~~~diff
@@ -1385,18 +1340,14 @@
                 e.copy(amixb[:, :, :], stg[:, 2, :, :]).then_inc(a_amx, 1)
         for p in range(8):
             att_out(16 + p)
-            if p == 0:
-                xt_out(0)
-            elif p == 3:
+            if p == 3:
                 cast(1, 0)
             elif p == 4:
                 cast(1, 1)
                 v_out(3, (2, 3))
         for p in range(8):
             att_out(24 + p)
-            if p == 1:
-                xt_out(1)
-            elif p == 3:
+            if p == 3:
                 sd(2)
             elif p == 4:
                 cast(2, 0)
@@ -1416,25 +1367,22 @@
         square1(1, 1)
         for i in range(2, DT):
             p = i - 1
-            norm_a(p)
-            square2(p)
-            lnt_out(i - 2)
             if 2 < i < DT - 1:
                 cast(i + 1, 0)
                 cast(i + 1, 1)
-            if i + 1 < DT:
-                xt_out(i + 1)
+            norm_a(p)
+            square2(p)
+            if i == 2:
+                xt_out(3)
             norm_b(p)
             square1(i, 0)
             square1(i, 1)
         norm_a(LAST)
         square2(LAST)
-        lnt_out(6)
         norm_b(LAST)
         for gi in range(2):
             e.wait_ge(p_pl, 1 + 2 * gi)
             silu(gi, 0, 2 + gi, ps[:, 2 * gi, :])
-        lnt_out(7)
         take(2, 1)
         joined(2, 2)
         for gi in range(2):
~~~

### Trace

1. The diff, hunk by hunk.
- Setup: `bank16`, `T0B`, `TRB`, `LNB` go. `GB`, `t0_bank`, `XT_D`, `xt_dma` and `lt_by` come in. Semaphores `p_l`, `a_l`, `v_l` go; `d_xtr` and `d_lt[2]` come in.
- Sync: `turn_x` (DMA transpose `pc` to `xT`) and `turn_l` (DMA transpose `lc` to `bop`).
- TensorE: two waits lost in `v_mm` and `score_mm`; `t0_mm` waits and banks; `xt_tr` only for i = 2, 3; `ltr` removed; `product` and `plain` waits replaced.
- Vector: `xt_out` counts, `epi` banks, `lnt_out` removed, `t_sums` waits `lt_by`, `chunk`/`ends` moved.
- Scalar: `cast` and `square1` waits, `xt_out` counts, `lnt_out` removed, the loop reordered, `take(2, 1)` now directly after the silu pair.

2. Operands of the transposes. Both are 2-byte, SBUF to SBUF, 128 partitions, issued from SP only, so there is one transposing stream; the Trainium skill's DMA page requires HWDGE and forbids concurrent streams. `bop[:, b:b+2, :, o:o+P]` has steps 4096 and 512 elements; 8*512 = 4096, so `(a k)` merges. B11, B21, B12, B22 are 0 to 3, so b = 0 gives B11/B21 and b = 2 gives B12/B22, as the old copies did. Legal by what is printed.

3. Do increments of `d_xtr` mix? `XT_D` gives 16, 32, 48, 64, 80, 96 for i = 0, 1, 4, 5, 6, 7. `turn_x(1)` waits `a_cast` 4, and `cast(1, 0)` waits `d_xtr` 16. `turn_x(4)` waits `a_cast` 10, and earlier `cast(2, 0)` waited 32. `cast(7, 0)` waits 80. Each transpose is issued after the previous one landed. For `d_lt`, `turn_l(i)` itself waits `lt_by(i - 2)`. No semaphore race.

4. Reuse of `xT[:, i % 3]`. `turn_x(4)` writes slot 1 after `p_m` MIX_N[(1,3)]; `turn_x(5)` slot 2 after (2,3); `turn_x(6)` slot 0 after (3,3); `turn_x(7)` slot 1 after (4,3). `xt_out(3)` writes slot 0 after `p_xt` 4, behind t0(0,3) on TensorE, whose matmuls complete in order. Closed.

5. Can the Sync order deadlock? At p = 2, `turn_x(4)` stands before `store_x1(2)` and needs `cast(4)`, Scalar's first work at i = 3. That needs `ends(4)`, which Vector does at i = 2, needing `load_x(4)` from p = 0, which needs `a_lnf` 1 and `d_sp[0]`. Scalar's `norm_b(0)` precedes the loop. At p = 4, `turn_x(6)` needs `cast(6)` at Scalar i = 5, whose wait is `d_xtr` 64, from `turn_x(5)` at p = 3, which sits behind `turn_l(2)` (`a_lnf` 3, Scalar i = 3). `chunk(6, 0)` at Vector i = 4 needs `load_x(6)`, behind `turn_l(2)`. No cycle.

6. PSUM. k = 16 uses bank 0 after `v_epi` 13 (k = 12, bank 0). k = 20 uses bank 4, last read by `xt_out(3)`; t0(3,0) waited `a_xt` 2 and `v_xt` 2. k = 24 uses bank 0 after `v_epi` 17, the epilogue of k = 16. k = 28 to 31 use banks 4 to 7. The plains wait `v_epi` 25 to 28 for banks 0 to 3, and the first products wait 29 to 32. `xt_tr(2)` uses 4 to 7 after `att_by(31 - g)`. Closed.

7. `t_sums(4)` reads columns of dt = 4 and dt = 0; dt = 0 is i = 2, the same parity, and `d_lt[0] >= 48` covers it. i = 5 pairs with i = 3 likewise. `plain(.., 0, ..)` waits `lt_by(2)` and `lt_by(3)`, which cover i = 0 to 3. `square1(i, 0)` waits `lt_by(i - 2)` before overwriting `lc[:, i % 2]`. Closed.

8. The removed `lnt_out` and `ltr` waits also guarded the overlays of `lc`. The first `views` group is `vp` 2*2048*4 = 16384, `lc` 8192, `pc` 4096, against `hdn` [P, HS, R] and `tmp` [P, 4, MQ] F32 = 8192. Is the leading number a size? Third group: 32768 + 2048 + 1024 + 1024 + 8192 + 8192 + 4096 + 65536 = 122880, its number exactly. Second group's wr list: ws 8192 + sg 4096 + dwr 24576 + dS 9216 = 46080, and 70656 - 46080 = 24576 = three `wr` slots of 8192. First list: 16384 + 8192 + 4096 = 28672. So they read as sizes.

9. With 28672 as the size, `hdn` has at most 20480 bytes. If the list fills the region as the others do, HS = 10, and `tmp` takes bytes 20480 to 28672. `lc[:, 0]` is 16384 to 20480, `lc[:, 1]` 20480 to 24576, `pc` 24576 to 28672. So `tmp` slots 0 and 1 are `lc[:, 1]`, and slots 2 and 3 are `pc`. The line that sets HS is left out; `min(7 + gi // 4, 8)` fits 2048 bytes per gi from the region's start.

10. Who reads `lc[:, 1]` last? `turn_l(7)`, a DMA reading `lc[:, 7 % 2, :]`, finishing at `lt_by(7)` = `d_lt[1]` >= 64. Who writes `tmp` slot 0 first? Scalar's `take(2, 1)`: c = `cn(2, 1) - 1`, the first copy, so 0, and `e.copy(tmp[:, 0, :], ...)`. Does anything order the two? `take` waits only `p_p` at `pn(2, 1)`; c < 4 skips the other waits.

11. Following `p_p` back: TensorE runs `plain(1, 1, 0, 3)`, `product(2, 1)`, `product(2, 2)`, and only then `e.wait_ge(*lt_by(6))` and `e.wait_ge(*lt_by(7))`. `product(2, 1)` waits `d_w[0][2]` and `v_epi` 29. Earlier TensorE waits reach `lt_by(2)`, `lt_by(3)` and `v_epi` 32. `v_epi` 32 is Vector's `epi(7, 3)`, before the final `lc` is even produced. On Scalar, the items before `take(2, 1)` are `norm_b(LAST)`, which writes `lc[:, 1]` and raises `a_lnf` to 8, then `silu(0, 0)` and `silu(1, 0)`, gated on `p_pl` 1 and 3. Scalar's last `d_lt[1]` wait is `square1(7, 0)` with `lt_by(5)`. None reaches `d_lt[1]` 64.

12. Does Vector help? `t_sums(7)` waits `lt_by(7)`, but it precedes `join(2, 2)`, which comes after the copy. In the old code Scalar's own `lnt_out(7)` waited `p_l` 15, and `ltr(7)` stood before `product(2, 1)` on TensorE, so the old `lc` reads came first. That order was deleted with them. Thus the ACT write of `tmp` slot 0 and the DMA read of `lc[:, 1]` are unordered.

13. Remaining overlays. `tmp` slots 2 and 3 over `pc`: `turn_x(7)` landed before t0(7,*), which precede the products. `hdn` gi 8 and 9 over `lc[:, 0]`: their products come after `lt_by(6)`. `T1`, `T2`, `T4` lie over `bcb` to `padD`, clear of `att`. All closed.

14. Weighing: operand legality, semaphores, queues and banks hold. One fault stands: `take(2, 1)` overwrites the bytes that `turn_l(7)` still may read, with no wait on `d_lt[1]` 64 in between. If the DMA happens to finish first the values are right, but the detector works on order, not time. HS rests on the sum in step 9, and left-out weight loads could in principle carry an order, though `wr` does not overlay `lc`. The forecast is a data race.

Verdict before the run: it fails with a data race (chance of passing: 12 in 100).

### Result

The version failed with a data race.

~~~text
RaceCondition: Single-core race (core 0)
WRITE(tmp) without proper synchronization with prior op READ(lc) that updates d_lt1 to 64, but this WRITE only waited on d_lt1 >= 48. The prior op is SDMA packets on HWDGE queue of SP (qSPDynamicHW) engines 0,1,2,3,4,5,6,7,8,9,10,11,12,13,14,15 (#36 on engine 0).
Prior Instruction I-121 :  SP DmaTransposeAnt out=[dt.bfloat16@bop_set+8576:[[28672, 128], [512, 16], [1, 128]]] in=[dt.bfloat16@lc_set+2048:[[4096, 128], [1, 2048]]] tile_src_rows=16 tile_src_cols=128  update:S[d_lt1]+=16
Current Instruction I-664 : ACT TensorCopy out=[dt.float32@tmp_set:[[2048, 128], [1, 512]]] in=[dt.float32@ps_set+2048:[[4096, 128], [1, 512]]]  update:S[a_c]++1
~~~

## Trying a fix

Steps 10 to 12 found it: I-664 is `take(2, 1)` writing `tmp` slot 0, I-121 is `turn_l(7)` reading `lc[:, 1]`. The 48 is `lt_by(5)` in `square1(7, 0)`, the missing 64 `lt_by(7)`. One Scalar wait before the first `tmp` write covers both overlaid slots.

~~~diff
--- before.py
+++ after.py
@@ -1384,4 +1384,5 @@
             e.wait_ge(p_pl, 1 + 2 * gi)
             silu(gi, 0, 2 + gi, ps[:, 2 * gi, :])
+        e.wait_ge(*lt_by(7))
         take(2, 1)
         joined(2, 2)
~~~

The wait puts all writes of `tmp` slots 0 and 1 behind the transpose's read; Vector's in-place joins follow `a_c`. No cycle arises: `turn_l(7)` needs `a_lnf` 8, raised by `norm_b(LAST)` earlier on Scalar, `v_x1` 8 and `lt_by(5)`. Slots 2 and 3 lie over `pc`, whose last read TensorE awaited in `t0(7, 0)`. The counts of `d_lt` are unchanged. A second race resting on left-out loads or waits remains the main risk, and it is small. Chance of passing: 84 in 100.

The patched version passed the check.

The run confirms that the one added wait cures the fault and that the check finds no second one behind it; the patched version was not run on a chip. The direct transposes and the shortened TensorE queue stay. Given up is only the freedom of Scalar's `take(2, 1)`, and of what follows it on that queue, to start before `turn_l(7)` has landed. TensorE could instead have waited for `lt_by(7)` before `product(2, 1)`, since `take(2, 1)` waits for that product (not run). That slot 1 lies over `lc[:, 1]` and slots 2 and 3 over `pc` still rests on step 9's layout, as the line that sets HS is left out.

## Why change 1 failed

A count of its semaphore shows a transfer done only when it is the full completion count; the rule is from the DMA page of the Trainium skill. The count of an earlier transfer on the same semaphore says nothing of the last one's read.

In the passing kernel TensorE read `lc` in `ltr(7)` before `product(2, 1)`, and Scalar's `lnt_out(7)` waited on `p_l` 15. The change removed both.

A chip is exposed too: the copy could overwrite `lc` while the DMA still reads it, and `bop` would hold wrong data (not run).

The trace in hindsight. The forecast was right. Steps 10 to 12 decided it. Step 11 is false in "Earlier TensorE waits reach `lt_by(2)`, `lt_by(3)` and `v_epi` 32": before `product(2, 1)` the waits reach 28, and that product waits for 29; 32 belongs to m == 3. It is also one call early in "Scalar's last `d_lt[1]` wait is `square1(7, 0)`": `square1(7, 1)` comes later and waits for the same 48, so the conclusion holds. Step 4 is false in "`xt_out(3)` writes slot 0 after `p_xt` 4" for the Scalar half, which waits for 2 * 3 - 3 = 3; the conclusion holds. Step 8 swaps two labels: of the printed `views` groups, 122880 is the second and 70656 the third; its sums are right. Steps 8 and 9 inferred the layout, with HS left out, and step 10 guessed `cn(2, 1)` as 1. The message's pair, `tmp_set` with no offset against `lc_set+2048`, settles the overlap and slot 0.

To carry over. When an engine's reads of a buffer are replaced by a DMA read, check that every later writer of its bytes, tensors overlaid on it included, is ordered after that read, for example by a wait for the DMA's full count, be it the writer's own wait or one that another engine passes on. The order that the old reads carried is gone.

__What you need to do__
All lines above between those holding "14. Weighing: operand" and "WRITE(tmp) without proper", inclusive, must be set down unchanged, and no other line may be included.

__Reply__
14. Weighing: operand legality, semaphores, queues and banks hold. One fault stands: `take(2, 1)` overwrites the bytes that `turn_l(7)` still may read, with no wait on `d_lt[1]` 64 in between. If the DMA happens to finish first the values are right, but the detector works on order, not time. HS rests on the sum in step 9, and left-out weight loads could in principle carry an order, though `wr` does not overlay `lc`. The forecast is a data race.

Verdict before the run: it fails with a data race (chance of passing: 12 in 100).

### Result

The version failed with a data race.

~~~text
RaceCondition: Single-core race (core 0)
WRITE(tmp) without proper synchronization with prior op READ(lc) that updates d_lt1 to 64, but this WRITE only waited on d_lt1 >= 48. The prior op is SDMA packets on HWDGE queue of SP (qSPDynamicHW) engines 0,1,2,3,4,5,6,7,8,9,10,11,12,13,14,15 (#36 on engine 0).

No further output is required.